さりげない要の行動は、まつりの心臓を早鐘にした。
瀬川要の部屋は煙草の匂いがした。本棚にベッド。硝子の丸テーブルが一つ。ベッドサイドにオーディオと、数本の吸殻が入った灰皿。簡素で整然と片付けられている室内。
「俺、さっき振られたんだ」
ベッドに体を投げ出すようにして座った瀬川要の口から、意外な言葉が飛び出した。
要は背広のポケットから煙草を取り出して、ライターで乱暴に火をつけ、ふうと煙を口から吐き出した。まつりにはその時間がとても長く感じた。
――振られたって、お見合いの相手に? 要ちゃんが?
苛々している要に、まつりはなんと言って良いのかわからず、その場に棒立ちになっていた。

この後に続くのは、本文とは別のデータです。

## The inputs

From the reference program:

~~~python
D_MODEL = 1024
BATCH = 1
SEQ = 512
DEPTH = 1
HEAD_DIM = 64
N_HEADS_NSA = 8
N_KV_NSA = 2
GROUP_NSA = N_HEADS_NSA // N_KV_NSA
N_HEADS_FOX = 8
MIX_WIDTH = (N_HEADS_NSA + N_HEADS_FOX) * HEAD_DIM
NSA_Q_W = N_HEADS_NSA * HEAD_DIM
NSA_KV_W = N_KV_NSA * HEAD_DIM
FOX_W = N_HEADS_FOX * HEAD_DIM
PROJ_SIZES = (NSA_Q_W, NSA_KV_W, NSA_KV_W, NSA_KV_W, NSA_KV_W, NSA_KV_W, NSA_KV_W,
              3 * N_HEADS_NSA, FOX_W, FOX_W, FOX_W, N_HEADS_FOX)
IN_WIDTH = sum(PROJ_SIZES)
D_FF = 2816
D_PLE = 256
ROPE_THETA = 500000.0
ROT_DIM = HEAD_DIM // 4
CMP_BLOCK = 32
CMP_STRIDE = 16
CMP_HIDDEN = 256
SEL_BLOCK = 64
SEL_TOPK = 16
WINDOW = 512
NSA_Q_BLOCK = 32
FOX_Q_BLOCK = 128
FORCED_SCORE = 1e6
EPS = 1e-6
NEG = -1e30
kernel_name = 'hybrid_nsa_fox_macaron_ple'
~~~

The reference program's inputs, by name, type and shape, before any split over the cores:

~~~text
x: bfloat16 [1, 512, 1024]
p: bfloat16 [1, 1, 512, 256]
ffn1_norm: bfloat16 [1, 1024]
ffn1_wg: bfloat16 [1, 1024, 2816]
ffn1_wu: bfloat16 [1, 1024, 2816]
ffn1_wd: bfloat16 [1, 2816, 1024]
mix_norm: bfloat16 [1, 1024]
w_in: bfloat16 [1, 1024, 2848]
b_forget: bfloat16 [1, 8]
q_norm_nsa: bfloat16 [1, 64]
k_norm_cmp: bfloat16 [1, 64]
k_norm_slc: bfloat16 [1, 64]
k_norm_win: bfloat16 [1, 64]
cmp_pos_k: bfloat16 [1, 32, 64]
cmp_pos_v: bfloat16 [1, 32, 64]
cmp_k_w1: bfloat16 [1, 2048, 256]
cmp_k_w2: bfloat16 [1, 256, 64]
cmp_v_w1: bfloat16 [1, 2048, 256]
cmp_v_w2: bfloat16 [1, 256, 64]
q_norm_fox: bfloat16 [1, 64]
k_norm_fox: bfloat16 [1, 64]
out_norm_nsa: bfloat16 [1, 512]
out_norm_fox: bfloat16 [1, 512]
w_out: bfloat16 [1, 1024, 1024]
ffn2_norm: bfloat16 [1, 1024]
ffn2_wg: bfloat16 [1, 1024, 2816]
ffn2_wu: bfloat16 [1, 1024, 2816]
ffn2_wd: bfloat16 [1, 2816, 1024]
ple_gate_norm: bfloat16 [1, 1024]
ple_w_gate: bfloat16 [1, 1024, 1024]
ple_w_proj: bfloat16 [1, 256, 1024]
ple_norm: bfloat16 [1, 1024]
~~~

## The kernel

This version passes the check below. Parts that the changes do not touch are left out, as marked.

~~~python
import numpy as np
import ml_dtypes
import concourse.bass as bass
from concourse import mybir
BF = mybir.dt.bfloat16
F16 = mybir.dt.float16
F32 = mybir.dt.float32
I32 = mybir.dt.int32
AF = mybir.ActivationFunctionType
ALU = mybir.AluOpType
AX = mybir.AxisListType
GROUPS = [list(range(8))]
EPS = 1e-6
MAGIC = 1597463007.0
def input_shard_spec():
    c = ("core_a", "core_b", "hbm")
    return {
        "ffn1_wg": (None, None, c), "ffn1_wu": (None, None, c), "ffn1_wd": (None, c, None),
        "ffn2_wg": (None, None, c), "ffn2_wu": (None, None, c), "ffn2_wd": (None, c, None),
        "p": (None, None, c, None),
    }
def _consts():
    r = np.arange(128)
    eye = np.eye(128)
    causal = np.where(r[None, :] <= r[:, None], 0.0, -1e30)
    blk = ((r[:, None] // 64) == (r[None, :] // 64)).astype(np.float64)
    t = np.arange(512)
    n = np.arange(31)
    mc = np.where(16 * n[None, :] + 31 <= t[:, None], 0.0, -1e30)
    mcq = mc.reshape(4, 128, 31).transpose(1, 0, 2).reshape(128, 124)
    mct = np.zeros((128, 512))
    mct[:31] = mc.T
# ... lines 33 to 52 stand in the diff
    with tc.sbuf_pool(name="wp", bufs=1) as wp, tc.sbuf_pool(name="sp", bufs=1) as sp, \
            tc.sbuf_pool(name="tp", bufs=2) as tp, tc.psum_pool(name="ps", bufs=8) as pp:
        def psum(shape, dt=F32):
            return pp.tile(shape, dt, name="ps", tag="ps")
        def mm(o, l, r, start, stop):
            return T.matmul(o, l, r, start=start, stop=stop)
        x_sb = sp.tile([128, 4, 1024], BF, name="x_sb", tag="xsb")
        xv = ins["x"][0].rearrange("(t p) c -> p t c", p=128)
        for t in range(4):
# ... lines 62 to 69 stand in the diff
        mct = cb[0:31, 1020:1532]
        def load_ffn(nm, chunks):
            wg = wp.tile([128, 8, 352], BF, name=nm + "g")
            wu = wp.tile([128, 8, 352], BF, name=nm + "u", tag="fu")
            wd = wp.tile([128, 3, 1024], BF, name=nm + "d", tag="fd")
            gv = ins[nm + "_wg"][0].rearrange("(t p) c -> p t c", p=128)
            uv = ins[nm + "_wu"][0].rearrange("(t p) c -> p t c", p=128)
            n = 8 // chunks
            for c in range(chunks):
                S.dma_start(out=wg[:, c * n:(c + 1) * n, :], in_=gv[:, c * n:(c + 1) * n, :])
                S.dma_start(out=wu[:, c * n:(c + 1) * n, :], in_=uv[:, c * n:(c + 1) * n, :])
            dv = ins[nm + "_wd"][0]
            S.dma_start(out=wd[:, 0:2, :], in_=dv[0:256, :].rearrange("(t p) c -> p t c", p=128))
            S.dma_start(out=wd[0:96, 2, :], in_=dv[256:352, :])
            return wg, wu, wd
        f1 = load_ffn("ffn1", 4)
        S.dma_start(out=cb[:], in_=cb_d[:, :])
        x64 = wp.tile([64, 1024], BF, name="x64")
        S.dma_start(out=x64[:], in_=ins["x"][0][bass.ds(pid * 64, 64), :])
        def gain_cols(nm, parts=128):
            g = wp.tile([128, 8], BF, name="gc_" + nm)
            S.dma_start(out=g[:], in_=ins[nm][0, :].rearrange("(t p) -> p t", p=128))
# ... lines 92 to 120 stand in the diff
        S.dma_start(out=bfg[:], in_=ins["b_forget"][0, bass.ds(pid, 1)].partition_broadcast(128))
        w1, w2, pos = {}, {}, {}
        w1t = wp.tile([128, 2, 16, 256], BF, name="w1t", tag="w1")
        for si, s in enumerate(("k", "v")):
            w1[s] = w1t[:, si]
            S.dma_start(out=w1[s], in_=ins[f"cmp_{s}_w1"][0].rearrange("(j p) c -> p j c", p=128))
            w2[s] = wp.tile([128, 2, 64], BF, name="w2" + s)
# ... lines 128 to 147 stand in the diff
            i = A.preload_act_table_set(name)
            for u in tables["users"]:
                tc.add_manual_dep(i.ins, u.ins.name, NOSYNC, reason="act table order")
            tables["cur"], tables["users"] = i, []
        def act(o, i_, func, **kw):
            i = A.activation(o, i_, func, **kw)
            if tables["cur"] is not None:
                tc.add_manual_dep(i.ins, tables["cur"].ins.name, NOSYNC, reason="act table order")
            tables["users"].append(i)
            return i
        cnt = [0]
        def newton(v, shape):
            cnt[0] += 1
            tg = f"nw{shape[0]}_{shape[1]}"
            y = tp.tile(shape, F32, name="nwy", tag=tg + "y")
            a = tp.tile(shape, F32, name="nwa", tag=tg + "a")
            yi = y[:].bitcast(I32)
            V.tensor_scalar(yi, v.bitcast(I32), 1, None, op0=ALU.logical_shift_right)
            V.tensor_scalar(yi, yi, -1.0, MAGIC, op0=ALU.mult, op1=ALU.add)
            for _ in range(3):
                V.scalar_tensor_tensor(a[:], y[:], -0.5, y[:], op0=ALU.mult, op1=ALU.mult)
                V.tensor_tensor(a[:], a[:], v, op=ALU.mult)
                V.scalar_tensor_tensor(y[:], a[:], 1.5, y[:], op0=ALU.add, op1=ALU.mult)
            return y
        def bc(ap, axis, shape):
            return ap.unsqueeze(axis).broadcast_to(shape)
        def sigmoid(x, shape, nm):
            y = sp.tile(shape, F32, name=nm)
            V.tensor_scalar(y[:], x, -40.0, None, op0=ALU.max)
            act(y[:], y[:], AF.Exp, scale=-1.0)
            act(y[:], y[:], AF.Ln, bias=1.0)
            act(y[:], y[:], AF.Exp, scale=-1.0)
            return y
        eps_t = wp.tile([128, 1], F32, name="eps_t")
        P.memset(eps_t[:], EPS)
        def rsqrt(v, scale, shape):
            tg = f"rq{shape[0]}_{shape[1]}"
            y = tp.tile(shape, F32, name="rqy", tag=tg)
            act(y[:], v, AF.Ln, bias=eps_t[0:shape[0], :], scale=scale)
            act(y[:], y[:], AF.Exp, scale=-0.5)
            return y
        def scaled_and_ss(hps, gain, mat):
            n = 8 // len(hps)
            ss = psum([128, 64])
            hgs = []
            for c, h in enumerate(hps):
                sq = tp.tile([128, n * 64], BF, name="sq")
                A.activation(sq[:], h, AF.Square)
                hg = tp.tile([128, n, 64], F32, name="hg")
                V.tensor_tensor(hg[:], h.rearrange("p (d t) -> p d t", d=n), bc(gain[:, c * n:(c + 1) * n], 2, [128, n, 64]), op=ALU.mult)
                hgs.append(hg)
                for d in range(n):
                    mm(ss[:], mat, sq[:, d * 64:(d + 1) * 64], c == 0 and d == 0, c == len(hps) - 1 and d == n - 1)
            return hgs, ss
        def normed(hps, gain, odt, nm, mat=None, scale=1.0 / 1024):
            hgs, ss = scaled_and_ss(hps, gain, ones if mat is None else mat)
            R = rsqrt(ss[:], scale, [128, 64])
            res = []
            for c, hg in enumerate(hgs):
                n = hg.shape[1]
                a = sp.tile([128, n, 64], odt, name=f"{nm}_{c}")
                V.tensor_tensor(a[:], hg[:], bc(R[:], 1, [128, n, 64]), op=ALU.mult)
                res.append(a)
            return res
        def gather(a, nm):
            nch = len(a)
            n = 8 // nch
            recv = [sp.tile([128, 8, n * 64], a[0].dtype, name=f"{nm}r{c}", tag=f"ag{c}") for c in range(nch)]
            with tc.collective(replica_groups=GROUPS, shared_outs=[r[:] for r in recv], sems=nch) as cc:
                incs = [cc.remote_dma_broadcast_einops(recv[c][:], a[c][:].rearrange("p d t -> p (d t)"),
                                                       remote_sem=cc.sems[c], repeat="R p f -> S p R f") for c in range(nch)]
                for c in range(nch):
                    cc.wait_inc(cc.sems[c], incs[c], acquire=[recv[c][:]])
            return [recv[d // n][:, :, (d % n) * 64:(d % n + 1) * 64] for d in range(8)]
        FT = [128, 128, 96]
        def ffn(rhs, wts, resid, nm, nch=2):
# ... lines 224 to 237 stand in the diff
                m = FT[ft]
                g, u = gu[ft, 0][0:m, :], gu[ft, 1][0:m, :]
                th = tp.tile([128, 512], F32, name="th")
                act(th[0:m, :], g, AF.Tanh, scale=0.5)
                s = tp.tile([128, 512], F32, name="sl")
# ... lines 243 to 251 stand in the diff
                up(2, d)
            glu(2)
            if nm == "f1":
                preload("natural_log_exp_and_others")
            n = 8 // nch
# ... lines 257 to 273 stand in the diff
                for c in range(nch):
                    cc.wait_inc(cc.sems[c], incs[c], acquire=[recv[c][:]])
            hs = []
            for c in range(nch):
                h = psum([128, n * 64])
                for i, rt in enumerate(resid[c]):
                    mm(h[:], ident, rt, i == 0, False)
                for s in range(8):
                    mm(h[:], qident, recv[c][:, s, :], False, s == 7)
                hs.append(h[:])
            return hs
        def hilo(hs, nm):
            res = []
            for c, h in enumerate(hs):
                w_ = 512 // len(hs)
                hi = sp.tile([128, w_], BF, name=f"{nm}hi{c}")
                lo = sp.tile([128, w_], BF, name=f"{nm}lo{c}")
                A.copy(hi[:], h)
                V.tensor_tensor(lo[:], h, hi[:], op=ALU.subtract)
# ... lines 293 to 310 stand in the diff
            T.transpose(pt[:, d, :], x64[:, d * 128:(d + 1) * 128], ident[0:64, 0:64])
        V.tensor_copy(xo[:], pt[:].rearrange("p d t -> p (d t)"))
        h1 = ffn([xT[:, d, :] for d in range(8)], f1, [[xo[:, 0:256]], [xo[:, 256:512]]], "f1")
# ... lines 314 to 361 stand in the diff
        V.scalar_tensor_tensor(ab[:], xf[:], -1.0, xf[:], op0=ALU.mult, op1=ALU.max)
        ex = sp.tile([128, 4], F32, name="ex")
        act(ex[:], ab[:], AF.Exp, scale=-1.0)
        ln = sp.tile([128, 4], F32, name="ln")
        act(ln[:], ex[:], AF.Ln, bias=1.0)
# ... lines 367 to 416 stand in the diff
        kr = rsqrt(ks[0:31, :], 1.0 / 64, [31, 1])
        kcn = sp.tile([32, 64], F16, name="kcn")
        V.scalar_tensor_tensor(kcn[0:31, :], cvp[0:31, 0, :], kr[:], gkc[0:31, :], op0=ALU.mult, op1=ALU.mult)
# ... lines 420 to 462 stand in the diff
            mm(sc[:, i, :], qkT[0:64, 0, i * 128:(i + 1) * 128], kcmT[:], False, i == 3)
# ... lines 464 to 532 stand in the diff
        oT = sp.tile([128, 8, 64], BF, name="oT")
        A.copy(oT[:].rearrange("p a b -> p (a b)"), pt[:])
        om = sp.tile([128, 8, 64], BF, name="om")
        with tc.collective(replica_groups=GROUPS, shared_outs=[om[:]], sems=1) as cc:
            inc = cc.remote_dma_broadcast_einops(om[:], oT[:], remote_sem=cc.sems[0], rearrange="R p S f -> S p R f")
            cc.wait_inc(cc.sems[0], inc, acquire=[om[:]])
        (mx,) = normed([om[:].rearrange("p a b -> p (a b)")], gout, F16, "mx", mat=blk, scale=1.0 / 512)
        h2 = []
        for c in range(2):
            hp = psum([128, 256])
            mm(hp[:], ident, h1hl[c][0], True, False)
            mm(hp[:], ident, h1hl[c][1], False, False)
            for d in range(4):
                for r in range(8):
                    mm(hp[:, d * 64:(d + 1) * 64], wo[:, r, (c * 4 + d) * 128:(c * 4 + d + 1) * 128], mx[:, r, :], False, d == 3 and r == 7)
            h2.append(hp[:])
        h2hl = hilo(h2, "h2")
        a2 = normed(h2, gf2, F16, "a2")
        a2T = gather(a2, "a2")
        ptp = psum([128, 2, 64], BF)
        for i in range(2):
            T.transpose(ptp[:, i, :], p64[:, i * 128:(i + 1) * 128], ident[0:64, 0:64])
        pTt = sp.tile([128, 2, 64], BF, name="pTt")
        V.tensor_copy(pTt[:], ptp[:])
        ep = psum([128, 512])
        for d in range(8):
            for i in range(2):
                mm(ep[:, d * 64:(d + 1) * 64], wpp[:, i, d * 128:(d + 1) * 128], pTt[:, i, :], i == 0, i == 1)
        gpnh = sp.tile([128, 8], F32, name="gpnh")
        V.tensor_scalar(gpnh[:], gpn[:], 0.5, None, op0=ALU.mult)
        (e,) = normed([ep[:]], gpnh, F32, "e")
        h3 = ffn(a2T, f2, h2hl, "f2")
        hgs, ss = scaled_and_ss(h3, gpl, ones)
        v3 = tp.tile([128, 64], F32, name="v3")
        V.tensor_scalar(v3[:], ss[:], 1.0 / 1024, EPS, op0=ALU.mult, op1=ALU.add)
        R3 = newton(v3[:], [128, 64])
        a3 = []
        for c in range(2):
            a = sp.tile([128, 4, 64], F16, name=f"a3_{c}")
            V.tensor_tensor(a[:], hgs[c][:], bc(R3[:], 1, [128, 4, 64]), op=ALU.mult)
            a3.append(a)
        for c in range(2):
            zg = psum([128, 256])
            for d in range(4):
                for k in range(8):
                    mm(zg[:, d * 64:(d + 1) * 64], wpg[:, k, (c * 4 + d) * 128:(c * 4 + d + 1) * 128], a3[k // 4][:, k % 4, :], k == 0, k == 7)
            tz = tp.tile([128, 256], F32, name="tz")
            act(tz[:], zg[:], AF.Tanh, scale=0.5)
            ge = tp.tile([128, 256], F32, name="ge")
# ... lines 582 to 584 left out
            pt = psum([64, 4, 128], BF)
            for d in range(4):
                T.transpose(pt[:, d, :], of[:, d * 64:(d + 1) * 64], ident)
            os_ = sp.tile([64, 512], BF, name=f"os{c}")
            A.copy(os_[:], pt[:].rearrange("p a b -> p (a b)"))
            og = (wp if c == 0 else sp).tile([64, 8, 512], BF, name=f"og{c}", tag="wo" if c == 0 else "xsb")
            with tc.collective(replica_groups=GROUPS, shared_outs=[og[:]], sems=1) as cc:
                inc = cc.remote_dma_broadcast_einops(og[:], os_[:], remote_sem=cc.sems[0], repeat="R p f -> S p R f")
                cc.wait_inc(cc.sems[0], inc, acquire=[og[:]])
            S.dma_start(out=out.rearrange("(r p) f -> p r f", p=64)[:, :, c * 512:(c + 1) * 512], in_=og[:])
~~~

「で、自棄酒。笑えるだろう? くそっ、あの女、とんだ食わせ者だった」
くわえ煙草の要の口から、信じられないような言葉が飛び出した。眼鏡の奥の、ぎらぎらした目。こんな瀬川要は見たことがなかった。
「俺のことが、好きなんだろう?」
唐突に腕を引っ張られ、まつりは傍へ引き寄せられた。煙草と酒の匂いが鼻につく。
いつもの優しい要ちゃんとは全く違う、別人のような要ちゃん。瀬川要は、紳士でも、王子様でもないのだ。生身の大人の男なのだ。まつりは勝手に想像を膨らませ、自分の都合のいい瀬川要を作り上げていたのかもしれない。そう気がつくと、瀬川要のことが急に怖くなった。
「クリスマス・イブ、一緒に過ごそうか?」
要の笑顔も、今のまつりには空々しいものに見えてしまった。